第五十八章 转变
“说吧,事情如何了。”
林珝合上窗户,转身走到桌案边坐下。
袁鱼拱手行礼,“少爷,属下今早发现厨房中有人往饭菜中下毒。”
林珝:“嗯,你是怎么处理的?”
袁鱼看着他一脸淡然的模样,又挠了挠头道:“属下把饭菜换了,可也怕打草惊蛇,便让人盯着那人呢。”
林珝:“不用换,他想下毒,就尽管让他下。”
袁鱼:“啊?”
林珝微微颔首便端起来桌案上的茶盏呷了口茶,这茶水微苦,却足够让人清醒。
“不是……”袁鱼满脸写满了不解,“少爷,您知道现下城中是怎么说您的吗,若是府中再出了事情,那可就糟了。”
他急的就快要蹦起来了。
林珝呵斥道:“旁人的言语,我从不在乎。下去。”
袁鱼听见他这话,跺了跺脚,随后便走了出去。
林珝听到袁鱼的关门声,垂下了眼睑。
院中突然刮起来了一阵春风,也吹动了谢锦瑶额前的碎发。
风吹得有些大,谢锦瑶直觉被这风吹得喘不过气来,她站起身来,打算往房中跑去,却刚好见到从林珝房中走出来的袁鱼,她连忙福身行了一礼。
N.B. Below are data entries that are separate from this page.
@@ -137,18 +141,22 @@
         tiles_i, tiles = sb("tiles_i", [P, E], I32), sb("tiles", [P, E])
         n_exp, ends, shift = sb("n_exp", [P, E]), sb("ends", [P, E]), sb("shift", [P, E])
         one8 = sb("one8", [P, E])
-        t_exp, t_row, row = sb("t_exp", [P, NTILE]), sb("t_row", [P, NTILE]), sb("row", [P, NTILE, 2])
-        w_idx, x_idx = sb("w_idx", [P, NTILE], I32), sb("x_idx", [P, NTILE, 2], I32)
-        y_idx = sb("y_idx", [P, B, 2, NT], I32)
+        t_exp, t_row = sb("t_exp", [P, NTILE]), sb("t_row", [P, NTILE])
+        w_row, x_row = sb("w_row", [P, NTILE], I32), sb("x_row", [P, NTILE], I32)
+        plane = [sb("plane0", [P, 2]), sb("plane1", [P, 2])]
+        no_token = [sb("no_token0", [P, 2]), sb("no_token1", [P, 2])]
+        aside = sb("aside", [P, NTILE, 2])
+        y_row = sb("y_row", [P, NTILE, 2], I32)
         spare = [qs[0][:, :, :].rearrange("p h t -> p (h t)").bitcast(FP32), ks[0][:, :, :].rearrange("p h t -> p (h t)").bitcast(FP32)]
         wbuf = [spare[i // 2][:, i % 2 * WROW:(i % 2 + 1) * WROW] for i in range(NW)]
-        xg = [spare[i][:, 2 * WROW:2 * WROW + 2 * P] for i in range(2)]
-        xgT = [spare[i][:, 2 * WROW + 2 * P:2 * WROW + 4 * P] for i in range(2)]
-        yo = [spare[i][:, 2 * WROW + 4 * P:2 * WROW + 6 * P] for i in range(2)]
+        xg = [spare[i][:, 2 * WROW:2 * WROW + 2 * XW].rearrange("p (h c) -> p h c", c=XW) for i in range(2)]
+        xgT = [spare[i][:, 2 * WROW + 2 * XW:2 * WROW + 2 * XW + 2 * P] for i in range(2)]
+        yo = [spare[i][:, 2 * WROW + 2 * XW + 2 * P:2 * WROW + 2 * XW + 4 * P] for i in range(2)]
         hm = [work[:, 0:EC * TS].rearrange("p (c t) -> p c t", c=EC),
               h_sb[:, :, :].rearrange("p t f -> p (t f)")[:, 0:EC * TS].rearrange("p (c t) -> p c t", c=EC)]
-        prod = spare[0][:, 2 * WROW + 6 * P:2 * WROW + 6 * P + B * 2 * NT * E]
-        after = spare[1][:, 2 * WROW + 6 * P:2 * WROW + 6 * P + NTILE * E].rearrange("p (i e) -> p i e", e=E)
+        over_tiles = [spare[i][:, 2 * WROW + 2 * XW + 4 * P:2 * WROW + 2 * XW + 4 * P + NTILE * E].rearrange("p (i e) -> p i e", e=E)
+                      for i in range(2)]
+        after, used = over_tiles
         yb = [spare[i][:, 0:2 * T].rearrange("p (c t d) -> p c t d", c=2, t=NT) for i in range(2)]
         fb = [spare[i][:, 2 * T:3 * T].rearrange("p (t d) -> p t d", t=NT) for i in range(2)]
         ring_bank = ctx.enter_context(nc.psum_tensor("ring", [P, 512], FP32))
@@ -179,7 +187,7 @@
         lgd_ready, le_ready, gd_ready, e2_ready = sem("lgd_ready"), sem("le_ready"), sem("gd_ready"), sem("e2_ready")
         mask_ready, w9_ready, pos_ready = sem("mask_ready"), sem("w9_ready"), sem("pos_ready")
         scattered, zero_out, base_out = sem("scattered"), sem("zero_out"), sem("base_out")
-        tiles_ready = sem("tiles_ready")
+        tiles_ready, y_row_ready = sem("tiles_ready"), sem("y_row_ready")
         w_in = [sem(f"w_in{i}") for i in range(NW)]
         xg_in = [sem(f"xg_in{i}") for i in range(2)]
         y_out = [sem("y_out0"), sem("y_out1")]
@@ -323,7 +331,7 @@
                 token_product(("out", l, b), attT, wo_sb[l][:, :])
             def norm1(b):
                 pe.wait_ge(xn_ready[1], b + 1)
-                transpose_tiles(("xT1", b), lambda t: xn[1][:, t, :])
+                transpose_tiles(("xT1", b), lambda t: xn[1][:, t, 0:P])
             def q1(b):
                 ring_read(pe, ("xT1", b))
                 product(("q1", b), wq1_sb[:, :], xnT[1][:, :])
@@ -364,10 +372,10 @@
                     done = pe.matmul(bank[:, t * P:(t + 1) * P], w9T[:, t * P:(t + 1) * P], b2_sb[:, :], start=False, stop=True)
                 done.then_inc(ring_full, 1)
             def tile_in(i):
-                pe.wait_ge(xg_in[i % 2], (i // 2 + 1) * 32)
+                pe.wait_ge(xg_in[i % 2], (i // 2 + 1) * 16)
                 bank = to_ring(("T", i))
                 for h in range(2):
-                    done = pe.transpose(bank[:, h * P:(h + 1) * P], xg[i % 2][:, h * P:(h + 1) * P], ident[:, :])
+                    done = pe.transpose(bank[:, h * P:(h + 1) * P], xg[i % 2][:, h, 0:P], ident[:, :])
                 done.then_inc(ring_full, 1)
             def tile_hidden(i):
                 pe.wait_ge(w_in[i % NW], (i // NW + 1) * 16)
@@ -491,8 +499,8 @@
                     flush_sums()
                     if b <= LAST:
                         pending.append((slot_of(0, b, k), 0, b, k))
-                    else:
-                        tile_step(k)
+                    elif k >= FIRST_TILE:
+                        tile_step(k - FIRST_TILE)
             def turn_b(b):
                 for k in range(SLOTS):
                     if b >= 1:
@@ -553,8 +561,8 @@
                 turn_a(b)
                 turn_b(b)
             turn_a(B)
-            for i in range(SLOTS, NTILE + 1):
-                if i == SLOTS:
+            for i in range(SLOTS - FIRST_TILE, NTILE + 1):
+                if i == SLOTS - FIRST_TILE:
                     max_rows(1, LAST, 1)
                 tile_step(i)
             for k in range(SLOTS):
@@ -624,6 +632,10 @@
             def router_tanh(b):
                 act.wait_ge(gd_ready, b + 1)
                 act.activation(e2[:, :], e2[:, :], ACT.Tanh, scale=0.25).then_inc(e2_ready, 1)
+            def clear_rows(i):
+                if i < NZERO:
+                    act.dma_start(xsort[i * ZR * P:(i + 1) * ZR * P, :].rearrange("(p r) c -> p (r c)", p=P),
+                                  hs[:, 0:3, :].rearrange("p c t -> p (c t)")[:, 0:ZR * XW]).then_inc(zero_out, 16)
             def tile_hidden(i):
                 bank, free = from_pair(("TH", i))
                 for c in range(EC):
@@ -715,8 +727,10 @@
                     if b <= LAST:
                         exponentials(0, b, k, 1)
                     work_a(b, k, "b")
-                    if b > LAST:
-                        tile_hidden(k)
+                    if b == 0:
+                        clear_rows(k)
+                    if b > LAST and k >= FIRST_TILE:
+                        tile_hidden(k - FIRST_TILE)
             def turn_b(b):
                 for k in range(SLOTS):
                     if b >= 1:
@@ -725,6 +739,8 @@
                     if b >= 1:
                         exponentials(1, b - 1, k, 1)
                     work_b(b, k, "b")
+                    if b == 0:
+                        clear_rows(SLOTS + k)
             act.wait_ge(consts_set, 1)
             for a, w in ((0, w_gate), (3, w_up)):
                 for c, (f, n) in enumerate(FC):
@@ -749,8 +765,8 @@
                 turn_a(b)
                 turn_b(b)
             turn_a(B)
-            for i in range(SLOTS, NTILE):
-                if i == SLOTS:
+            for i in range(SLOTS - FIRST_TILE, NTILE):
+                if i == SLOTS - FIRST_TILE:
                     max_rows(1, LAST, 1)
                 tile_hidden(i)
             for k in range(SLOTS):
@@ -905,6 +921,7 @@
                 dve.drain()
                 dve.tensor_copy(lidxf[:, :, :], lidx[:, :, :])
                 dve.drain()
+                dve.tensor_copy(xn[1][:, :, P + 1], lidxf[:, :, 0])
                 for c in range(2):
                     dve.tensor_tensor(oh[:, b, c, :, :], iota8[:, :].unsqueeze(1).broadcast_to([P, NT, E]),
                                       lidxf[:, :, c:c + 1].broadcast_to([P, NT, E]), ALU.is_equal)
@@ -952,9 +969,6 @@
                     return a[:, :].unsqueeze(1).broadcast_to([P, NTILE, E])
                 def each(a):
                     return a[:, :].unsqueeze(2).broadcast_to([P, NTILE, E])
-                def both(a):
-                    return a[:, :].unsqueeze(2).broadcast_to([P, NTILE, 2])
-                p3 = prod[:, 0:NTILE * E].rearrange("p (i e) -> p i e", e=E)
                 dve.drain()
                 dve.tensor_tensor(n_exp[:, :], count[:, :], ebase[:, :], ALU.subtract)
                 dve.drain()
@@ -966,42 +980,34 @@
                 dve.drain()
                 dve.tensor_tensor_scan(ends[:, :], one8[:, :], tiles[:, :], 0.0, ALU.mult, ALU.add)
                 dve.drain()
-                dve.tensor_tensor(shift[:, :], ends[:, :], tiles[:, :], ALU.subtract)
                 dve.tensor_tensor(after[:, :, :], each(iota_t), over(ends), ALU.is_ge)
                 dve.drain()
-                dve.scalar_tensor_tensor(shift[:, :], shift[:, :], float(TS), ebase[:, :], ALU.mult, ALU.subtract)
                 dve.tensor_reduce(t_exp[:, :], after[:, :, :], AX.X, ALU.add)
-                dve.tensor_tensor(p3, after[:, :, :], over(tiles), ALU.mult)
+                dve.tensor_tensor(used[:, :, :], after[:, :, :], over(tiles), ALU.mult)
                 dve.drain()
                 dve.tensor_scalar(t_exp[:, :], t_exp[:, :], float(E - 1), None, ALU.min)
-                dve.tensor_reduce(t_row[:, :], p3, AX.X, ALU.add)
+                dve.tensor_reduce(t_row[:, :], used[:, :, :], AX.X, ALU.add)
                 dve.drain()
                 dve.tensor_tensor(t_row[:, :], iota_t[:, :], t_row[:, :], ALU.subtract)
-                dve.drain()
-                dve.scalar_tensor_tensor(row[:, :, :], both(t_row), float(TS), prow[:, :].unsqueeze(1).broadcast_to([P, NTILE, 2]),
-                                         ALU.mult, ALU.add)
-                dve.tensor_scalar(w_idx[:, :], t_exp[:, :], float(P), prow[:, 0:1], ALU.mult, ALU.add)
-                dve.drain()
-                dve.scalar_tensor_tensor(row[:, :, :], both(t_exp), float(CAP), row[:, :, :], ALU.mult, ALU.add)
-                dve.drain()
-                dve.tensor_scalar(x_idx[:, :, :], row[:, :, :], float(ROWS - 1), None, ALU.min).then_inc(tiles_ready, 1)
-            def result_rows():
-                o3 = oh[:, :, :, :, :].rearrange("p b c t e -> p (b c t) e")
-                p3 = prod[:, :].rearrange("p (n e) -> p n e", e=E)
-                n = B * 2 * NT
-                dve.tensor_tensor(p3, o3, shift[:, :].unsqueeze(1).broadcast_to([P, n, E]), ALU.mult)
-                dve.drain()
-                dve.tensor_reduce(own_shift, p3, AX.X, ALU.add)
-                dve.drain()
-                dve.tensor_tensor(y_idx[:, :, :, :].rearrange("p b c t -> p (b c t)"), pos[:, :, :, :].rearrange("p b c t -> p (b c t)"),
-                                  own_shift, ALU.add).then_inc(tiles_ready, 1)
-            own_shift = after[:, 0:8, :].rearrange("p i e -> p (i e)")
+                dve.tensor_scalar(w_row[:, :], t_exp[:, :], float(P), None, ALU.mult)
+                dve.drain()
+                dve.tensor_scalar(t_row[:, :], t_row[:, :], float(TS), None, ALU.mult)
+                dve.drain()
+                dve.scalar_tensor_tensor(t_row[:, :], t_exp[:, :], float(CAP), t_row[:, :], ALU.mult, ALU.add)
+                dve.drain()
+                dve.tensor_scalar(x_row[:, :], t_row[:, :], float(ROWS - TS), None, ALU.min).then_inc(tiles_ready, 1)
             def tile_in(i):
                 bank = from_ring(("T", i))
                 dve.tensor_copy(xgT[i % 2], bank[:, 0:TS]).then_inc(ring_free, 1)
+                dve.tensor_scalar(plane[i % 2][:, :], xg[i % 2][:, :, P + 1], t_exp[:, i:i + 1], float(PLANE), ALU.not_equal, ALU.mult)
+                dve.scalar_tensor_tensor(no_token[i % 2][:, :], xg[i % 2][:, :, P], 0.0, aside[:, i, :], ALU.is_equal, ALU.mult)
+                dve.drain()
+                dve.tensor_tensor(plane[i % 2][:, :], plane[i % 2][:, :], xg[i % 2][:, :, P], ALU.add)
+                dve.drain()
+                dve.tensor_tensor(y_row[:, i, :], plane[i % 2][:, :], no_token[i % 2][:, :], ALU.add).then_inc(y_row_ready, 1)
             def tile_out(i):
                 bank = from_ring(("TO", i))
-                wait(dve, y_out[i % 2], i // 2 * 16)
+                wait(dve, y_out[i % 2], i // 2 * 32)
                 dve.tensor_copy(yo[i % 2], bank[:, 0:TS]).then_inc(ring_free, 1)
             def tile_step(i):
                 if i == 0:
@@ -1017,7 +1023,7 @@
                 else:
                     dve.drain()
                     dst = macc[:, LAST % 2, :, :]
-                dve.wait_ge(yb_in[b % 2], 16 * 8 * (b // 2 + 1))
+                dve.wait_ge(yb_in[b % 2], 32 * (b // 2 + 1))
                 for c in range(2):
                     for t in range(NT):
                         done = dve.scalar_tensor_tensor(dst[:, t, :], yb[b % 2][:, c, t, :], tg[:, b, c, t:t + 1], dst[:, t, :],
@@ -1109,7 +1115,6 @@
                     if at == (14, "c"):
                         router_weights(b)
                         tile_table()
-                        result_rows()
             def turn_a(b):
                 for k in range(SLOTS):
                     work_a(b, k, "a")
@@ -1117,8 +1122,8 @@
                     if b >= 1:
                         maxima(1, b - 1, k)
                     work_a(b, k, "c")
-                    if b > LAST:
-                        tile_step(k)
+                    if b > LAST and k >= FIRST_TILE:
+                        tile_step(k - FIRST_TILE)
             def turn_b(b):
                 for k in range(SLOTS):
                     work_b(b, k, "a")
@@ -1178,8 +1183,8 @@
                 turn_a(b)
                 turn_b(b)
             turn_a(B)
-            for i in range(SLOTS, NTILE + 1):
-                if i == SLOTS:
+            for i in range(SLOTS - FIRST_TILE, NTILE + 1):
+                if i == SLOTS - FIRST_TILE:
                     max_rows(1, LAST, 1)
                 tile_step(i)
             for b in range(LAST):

“哼。”不防袁鱼冲着她轻哼了一声,谢锦瑶瞬时像个丈二和尚一般摸不着头脑。
她可曾对不住这少年?
“阿鱼,不得对小公子无礼。”骨青见状,连忙出口呵斥道。
袁鱼鼓了鼓,气呼呼地道:“我就知道你会凶我,你……”
话未说完,少年就听到身后的房门被打开了,他觉出一阵凉意袭来。
“属下知错,还请小公子见谅。”说完,他一溜烟便跑出了院子。
谢锦瑶歪了歪脑袋,一转眼就见到了站在台阶上的林珝,她瞬时就想明白了方才是怎么回事。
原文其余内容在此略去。